--- Data for the task Enclosed Below ---
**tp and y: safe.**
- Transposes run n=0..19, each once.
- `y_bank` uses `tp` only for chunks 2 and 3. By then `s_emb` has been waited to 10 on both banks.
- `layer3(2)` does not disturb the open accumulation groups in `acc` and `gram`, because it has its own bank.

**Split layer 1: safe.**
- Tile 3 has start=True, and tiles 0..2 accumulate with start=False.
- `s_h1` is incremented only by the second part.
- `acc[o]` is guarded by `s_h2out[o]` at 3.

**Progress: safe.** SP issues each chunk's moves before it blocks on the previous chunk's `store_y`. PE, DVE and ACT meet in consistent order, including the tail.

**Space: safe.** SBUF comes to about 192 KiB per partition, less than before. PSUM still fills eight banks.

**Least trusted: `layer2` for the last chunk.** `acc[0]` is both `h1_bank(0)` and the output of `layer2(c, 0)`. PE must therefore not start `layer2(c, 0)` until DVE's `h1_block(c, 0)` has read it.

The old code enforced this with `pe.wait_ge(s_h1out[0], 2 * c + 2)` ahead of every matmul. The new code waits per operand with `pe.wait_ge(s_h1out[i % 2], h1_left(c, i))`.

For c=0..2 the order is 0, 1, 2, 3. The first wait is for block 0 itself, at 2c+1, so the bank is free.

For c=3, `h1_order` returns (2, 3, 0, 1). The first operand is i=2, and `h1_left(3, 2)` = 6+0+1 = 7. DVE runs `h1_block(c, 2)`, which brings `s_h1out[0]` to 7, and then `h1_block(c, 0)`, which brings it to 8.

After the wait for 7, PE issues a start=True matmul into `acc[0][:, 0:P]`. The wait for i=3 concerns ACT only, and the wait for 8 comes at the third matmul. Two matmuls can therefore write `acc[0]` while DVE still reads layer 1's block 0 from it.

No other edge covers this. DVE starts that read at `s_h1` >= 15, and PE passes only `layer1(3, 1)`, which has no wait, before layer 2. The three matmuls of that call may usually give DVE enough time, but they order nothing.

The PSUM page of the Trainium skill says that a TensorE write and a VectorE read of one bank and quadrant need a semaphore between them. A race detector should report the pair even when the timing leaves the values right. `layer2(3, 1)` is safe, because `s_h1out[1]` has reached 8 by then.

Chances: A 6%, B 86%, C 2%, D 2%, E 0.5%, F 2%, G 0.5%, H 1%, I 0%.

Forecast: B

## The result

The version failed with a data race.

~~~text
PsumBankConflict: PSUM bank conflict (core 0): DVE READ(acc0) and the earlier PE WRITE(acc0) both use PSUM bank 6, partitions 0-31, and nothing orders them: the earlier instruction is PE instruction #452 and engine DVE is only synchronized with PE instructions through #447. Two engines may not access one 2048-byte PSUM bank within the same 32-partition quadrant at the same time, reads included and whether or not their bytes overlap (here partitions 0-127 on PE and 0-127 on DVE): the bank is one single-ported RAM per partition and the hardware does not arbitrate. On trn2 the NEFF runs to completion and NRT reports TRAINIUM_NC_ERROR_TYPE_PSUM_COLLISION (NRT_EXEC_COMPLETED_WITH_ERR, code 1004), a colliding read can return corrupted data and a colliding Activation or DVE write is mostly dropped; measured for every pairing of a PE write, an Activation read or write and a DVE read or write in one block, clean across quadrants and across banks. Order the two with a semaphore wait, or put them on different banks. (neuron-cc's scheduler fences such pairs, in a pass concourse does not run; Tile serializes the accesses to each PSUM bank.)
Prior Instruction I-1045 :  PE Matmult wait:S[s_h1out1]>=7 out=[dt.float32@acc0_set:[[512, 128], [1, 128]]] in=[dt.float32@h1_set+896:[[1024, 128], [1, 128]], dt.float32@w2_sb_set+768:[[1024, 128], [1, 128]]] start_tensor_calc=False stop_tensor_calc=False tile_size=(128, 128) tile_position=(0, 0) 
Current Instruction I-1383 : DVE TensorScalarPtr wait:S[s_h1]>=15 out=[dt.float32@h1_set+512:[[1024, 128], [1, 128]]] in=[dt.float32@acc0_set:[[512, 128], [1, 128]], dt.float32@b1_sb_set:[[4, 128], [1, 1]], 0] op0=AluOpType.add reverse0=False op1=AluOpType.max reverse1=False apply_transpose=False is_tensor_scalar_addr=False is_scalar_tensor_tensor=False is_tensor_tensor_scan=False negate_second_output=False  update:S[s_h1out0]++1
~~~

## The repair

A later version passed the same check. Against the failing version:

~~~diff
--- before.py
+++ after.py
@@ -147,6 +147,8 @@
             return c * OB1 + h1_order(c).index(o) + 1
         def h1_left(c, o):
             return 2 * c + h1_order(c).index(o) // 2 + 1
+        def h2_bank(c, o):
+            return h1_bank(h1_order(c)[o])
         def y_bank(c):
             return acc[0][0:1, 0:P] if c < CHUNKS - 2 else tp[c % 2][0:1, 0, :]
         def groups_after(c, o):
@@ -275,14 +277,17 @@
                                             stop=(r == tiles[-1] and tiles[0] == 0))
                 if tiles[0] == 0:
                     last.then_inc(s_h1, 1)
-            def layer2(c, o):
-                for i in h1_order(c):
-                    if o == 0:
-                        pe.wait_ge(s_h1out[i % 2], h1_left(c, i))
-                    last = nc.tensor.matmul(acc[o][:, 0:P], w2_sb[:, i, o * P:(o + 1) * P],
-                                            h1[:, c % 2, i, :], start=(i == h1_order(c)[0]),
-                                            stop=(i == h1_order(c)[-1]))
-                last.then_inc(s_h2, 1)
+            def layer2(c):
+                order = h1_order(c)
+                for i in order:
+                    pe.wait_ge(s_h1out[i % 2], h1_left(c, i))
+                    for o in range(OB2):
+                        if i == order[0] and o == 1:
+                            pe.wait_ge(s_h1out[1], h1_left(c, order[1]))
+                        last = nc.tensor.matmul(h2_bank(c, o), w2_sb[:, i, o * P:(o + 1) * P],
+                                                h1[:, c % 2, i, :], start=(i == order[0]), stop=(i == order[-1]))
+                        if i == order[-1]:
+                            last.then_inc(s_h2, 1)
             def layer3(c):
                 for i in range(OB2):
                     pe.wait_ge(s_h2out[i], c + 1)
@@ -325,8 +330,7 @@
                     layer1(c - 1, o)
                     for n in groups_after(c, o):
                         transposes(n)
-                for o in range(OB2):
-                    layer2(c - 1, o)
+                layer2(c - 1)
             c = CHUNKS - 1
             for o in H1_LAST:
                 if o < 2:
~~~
--- End of Enclosed Data for the task ---
--- Data for the task Enclosed Below ---
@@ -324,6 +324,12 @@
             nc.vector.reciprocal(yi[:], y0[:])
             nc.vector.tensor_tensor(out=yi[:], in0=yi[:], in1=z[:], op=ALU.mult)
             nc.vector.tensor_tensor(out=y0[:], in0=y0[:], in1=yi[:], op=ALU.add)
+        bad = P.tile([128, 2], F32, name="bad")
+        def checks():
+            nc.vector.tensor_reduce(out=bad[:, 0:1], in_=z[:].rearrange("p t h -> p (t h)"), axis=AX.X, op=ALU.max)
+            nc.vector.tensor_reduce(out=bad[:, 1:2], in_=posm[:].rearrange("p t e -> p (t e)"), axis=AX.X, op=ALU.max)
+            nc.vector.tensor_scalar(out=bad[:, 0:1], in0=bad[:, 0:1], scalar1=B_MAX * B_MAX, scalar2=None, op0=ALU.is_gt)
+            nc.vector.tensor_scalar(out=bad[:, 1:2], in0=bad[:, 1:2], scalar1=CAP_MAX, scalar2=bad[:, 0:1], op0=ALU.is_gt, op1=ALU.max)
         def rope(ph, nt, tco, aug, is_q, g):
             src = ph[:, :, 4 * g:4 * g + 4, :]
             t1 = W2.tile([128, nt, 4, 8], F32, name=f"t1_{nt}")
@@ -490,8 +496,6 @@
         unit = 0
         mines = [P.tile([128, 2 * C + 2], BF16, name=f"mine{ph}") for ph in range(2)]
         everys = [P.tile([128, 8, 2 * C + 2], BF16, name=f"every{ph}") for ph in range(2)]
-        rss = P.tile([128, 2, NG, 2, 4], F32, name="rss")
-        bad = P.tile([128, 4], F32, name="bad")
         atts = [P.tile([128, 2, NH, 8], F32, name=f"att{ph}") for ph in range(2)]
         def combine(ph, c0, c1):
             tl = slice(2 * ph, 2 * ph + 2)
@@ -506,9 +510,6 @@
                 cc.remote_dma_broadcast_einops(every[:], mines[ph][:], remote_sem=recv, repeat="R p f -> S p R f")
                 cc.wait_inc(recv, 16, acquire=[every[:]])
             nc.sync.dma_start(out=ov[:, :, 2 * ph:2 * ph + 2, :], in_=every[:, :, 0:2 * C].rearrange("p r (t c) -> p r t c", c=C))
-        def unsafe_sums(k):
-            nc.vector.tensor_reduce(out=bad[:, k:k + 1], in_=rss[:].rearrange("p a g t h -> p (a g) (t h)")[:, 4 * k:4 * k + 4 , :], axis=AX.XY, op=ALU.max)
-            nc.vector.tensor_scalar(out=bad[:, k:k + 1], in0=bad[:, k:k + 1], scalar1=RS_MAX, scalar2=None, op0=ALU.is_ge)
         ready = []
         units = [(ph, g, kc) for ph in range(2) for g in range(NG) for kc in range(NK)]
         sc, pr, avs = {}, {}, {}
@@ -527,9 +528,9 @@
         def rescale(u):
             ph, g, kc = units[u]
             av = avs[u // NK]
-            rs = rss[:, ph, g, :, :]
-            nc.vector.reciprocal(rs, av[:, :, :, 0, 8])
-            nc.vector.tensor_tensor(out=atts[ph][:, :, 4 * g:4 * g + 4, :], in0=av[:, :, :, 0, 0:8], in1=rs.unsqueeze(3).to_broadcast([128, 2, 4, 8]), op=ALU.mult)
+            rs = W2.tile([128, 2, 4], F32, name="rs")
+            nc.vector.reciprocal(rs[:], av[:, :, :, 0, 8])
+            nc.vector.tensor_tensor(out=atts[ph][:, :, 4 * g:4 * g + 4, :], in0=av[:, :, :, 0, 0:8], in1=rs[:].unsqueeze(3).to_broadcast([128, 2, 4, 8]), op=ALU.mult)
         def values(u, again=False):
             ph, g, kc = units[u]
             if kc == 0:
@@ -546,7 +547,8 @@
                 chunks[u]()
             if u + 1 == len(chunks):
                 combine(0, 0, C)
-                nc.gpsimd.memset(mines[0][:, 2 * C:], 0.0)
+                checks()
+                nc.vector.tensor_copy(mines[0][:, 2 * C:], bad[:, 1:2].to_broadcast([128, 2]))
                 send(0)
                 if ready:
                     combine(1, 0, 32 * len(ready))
--- End of Enclosed Data for the task ---
--- Data for the task Enclosed Below ---
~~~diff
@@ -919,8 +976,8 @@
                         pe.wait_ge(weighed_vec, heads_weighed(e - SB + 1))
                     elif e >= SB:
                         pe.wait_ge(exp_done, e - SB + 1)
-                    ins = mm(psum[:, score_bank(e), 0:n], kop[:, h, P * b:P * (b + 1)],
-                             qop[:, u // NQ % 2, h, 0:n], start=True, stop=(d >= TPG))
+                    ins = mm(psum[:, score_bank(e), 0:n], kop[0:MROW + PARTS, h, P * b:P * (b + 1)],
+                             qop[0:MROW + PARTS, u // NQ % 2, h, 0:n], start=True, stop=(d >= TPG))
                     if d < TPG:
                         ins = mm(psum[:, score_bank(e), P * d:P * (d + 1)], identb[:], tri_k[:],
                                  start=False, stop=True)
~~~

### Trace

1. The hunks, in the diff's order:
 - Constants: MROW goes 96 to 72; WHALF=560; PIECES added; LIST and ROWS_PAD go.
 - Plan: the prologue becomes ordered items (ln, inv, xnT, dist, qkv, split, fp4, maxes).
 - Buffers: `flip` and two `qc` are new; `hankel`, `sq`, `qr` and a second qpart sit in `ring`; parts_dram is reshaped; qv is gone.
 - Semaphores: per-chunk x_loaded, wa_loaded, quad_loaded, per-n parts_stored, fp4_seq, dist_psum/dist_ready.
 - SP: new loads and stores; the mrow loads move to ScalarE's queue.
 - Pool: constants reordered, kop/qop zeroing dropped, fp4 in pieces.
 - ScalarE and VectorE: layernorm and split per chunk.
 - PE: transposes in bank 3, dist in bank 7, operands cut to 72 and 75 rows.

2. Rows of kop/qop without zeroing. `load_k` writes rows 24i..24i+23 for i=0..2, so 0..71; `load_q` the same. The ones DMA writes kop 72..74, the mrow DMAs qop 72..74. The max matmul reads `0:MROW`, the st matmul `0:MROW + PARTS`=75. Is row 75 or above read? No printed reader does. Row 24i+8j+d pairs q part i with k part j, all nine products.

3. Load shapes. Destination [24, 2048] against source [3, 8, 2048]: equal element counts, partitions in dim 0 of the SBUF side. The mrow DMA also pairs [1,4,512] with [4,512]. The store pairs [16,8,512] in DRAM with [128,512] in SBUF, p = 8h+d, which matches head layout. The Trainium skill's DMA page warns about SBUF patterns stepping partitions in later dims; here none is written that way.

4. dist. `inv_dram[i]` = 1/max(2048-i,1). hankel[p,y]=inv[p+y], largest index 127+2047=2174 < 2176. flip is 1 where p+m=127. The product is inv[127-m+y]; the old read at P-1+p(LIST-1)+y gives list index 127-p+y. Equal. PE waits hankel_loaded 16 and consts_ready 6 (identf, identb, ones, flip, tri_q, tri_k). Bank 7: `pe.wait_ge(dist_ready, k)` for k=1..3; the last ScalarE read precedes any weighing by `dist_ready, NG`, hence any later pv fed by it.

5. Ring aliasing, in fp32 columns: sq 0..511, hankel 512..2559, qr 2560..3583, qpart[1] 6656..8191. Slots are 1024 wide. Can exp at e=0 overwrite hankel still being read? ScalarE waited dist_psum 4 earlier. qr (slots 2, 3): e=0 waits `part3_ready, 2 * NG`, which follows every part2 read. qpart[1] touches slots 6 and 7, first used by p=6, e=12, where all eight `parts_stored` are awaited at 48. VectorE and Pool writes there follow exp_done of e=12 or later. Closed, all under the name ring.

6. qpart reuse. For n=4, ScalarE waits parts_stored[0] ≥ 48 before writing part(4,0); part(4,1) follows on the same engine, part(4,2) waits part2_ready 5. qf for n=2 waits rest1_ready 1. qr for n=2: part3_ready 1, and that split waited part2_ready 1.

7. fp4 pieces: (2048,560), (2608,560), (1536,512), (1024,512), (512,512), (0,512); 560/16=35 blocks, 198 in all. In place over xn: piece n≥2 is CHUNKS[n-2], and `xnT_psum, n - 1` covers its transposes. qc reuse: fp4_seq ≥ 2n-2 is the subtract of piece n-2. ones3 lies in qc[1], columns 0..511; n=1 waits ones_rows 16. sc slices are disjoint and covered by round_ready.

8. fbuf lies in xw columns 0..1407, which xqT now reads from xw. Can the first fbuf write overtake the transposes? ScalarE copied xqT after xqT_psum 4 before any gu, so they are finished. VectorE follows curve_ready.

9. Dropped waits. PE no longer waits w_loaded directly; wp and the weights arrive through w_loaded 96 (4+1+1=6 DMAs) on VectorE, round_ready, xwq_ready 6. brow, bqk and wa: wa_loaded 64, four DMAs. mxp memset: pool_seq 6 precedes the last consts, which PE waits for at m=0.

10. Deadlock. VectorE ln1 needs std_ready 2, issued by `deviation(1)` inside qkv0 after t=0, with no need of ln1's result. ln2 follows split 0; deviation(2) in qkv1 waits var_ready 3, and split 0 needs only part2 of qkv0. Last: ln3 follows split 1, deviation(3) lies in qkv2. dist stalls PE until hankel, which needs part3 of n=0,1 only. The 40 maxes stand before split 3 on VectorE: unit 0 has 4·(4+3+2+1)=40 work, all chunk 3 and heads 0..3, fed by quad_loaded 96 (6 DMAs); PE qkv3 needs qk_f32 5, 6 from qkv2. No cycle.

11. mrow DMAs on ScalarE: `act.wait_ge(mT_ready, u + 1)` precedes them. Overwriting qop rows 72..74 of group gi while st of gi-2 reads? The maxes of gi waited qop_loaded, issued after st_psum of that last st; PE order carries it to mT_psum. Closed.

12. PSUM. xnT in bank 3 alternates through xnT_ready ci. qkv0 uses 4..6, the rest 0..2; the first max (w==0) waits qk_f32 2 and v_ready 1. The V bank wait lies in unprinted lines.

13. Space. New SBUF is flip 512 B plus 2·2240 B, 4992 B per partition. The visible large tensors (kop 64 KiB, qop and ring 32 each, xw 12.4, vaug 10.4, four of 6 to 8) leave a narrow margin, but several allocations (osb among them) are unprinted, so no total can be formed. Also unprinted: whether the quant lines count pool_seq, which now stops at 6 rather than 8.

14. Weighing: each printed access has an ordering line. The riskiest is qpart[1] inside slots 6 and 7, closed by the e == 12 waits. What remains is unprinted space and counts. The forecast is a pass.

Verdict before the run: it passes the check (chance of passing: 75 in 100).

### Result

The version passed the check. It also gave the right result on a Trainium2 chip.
--- End of Enclosed Data for the task ---
**What you will do:** Within the data above, the span starting at the line containing "qv is gone." and ending at the line containing "- Semaphores: per-chunk" is to be retyped exactly, with no other lines.

**Solution below:**
 - Buffers: `flip` and two `qc` are new; `hankel`, `sq`, `qr` and a second qpart sit in `ring`; parts_dram is reshaped; qv is gone.
 - Semaphores: per-chunk x_loaded, wa_loaded, quad_loaded, per-n parts_stored, fp4_seq, dist_psum/dist_ready.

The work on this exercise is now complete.